While Abukeshek is detained, the mood in Signal and Telegram groups shifted. More reports came in of plainclothes police grabbing people off the streets, from cafés and hotels – questioning them, sometimes violently, and sending them to the airport. At the time of writing, march organisers said they were trying to get exact figures of how many people were detained and how many deported.

On Monday, they released a final message to participants: the action was over. Organisers called on the Egyptian government to release all detainees, and asked participants to head home as soon as possible. Feelings swung between hope and despair. Despair at not having achieved what the group came here to do. Hope that thousands of people assembled in Egypt to resist a genocide, risking their freedom to do so.
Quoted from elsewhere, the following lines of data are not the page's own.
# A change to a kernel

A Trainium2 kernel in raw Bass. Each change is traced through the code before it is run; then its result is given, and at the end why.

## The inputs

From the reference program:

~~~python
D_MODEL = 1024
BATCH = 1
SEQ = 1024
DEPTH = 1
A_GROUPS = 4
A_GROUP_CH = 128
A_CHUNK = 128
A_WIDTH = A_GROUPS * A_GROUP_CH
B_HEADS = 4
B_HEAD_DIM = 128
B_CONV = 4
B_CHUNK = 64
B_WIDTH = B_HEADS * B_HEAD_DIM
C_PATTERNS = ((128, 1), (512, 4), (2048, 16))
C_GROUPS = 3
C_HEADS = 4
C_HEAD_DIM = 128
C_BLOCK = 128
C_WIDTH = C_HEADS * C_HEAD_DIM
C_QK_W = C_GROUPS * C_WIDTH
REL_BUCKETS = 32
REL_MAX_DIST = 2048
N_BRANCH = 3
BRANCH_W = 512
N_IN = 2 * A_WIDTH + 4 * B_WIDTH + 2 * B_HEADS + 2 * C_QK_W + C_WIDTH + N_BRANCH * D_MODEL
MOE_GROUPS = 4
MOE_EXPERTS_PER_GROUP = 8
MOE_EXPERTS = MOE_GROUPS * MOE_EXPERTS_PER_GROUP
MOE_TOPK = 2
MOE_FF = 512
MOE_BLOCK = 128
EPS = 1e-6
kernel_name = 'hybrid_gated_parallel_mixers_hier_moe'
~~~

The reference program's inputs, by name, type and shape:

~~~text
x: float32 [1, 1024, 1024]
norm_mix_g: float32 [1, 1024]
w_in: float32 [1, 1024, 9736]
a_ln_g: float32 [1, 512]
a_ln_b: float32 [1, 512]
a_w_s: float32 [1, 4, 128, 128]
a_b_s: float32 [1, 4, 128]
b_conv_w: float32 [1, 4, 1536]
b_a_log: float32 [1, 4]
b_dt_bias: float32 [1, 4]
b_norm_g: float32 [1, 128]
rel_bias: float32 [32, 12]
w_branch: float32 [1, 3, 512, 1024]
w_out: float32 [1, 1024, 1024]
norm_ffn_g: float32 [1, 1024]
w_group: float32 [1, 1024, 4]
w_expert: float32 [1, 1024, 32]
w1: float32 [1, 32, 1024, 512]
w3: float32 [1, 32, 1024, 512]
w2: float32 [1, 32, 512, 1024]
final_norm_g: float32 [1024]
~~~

Deflated but not defeated, Abukeshek flew to Tunisia shortly after the failed march to meet his fellow organisers, along with representatives from the Soumoud Convoy and Gaza Freedom Flotilla. “We made mistakes with the march,” Abukeshek told me over the phone from Tunisia. “But now we have a structure for new plans.” He didn’t specify what these plans were at present.

After Tunisia, several march organisers went to Brussels (Abukeshek returned to Spain, as he had to work). There, an encampment was underway to coincide with the meeting of the Foreign Affairs Council (FAC), which convenes monthly to discuss the EU’s foreign policy (while the EU officially supports a two-state solution and has called for a ceasefire in Gaza, division among member states has hindered decisive action, such as suspending the EU-Israel association agreement).

Among those stationed in Brussels was Arits. “I can feel what started in Cairo,” she told me. “We will never stop.”

Tobiah Palm is a Dutch reporter and columnist.